On March 3, 2022, President Joe Biden signed the Ending Forced Arbitration of Sexual
Assault and Sexual Harassment Act of 2021 (the “Act”), which limits the use of pre-dispute
arbitration agreements and class action waivers covering sexual assault and sexual
harassment claims. As we had previously written, the Act amends the Federal Arbitration Act
(FAA) to give employees who are parties to arbitration agreements with their employers the
option of bringing claims of sexual assault or sexual harassment either in arbitration or in
court.

The Act amends the FAA to include a new section, which states, in part:

[A]t the election of the person alleging conduct constituting a sexual harassment dispute or a
sexual assault dispute, or the named representative of a class or in a collective action
alleging such conduct, no pre-dispute arbitration agreement or pre-dispute joint action
waiver shall be valid or enforceable with respect to a case which is filed under Federal,
Tribal, or State law and relates to the sexual assault dispute or the sexual harassment
dispute.

The Act gives employees the option to invalidate arbitration agreements and class or collective
action waivers with respect to sexual assault and sexual harassment claims.
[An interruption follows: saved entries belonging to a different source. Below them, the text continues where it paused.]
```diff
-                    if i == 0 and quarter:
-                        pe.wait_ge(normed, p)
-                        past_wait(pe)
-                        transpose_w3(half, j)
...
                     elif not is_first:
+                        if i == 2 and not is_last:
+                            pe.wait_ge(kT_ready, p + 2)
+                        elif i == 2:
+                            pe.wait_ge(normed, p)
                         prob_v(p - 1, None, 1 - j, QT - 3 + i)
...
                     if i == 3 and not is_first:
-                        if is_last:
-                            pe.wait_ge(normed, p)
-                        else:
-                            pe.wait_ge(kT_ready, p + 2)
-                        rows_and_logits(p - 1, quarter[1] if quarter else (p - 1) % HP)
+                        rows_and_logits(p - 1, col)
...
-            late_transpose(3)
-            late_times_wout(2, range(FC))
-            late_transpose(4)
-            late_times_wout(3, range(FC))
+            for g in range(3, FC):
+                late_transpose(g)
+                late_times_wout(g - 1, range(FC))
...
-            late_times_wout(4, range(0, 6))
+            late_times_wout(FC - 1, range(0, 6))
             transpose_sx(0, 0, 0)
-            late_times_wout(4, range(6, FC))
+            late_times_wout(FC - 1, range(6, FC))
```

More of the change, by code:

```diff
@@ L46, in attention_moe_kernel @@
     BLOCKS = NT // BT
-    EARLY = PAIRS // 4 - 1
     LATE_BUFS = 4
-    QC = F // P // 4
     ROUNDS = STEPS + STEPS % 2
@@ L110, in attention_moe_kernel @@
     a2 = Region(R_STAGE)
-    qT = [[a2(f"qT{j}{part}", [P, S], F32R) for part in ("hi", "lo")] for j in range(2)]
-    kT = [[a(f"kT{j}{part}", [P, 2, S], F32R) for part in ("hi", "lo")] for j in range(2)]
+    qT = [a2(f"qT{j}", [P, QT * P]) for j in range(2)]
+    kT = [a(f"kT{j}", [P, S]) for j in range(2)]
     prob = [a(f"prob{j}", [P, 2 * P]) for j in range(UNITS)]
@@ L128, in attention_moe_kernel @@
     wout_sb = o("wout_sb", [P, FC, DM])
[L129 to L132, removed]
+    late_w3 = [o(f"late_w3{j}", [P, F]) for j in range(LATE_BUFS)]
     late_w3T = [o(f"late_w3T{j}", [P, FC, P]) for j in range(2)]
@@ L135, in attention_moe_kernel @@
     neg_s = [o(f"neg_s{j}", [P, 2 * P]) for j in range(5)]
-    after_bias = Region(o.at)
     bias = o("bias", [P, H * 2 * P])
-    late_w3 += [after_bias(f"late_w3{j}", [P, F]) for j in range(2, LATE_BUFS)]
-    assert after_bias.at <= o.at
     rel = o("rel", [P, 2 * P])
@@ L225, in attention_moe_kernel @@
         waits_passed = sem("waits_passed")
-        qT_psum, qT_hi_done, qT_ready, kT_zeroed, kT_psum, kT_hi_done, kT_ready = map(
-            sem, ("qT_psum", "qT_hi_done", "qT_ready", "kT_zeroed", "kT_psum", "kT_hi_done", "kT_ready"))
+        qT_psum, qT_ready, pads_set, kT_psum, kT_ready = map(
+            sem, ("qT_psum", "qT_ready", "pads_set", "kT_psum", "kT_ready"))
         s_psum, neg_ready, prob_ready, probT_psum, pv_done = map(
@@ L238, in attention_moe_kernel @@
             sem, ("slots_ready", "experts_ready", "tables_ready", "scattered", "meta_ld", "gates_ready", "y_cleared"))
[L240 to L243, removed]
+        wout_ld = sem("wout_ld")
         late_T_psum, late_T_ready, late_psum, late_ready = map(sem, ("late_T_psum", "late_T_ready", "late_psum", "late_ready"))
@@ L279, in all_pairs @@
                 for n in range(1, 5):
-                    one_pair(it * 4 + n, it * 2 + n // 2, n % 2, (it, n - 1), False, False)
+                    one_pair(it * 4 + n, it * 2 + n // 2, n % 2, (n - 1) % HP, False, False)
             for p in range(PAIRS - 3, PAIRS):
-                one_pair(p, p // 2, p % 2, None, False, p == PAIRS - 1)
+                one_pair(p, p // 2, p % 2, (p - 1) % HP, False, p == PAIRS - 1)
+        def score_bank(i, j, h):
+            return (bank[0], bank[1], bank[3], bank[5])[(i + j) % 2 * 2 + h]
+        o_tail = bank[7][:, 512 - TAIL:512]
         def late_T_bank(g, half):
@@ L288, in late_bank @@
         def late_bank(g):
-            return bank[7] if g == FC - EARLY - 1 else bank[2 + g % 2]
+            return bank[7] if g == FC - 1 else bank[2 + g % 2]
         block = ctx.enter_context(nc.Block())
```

This means
employees may choose to either arbitrate these claims or pursue them in court regardless of
any contractual agreements with their employers.

The Act applies to all claims that arise or accrue after March 3, 2022, regardless of the date of
the agreement at issue. The Act, however, does not affect claims that arose or accrued before
March 3, 2022.

The Act does not affect otherwise valid arbitration agreements for claims that are not related
sexual assault and sexual harassment.